906 N.W.2d 73
N.D.2018Background
- In Oct 2016 DOT notified Trent Guthmiller of a 60‑day disqualification of his commercial driving privileges for having "two serious traffic violations within a three‑year period."
- Guthmiller committed a speeding violation on Feb 19, 2013 (convicted Feb 26, 2013) and an aggravated reckless driving violation on Mar 14, 2015 (convicted Oct 24, 2016).
- The violations were committed within three years of each other; the convictions were about 3 years and 8 months apart.
- At the administrative hearing Guthmiller conceded commission of the violations; the hearing officer recommended against disqualification, concluding the statute requires two convictions within three years.
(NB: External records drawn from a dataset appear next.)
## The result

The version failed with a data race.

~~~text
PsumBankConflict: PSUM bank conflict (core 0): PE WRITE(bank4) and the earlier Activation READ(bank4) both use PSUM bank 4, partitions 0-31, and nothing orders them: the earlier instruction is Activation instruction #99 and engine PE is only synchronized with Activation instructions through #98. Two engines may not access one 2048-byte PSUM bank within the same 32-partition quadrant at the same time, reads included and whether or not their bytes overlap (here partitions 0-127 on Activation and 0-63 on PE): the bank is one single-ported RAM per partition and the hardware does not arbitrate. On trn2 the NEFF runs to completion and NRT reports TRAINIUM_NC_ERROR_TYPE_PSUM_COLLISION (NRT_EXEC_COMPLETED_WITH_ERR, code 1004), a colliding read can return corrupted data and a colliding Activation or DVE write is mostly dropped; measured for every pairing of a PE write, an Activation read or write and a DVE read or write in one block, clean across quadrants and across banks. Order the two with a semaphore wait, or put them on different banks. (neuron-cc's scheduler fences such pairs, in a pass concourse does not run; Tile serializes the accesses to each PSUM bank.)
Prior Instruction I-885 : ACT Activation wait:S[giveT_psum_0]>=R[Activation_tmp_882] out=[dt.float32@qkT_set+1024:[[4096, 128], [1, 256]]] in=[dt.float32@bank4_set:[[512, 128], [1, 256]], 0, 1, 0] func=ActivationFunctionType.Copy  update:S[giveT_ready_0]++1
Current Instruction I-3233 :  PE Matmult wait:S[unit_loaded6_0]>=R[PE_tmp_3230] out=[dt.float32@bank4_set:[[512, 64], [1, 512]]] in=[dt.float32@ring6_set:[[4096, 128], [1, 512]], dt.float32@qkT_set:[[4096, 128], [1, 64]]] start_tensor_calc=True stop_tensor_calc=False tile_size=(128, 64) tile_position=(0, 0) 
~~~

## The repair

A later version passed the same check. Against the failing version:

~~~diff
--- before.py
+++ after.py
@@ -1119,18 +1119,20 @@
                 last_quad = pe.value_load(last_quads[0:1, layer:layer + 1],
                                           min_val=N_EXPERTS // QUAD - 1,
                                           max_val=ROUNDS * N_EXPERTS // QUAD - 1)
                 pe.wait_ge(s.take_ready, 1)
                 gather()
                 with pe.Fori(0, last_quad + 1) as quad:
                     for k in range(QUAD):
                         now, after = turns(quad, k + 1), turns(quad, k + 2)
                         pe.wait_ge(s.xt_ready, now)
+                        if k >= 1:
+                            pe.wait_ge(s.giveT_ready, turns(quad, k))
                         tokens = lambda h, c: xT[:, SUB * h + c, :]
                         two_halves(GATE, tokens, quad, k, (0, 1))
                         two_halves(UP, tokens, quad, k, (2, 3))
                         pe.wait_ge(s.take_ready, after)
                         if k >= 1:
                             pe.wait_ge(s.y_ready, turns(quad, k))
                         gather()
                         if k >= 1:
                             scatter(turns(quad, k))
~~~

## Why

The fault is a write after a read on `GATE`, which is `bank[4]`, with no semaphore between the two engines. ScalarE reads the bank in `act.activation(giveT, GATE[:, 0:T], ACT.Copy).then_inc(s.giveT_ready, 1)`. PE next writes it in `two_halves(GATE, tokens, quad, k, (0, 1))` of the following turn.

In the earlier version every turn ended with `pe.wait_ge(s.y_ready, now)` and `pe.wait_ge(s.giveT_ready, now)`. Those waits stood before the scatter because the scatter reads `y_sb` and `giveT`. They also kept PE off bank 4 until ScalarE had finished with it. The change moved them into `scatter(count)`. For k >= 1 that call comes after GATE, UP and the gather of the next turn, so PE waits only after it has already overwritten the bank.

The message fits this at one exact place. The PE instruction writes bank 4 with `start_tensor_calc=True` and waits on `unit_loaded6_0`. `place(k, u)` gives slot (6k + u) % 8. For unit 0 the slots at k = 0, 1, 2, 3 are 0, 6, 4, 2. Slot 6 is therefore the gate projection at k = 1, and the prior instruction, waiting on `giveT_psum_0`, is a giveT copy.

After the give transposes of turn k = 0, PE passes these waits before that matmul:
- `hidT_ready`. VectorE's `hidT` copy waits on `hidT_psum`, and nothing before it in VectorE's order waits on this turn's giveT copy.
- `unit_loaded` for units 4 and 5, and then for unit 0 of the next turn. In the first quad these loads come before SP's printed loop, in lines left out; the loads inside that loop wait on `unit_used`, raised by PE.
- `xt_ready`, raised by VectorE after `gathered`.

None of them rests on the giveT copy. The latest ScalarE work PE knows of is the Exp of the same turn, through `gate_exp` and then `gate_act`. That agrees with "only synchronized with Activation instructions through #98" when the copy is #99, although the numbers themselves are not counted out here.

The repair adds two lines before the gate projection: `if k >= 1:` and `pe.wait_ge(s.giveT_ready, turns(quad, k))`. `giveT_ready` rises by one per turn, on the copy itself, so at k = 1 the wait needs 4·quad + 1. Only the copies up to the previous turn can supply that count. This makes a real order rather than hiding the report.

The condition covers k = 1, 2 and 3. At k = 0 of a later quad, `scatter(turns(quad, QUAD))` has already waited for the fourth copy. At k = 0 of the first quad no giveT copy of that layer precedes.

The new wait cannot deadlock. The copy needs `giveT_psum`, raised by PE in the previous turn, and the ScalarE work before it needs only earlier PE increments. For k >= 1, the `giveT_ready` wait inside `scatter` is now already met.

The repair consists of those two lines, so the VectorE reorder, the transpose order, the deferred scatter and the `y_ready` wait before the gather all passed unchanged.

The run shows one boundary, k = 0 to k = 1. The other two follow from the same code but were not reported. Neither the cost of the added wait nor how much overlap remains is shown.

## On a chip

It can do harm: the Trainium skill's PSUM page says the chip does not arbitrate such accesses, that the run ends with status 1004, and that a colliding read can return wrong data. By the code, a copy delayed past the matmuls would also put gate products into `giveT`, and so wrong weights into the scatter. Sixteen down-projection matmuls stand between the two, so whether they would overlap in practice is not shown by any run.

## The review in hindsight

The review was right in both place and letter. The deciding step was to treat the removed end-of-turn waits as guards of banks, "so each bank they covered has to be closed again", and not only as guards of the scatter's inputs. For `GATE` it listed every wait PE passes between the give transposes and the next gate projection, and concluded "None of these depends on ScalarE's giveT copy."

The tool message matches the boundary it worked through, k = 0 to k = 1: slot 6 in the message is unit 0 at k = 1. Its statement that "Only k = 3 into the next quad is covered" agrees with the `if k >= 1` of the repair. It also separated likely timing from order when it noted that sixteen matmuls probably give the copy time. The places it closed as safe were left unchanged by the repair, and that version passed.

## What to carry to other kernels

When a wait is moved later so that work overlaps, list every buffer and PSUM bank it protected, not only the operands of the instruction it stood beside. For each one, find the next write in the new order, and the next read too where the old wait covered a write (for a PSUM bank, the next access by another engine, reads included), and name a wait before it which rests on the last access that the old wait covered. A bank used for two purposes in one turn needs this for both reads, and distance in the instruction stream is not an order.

- The DOT director reversed, interpreting the statute to require two violations committed within three years (irrespective of conviction dates), and imposed the 60‑day disqualification; the district court affirmed.
- The Supreme Court reversed, holding the statute unambiguously requires two convictions within three years to trigger disqualification.
Issues
| Issue | Plaintiff's Argument (Guthmiller) | Defendant's Argument (DOT) | Held |
|---|---|---|---|
| Whether N.D.C.C. § 39‑06.2‑10(15) requires two convictions within three years or two violations committed within three years to disqualify commercial driving privileges | Statute requires two convictions within a three‑year period; Guthmiller's convictions were outside three years, so disqualification improper | Statute targets commission of two serious violations within three years; conviction dates are irrelevant; federal guidance supports this reading | Court held the statute is unambiguous and requires two convictions within three years; DOT’s disqualification was not in accordance with law |
Key Cases Cited
- Hamre v. N.D. Dep’t of Transp., 842 N.W.2d 865 (N.D. 2014) (deference to agency in license suspension appeals but statutory interpretation reviewed de novo)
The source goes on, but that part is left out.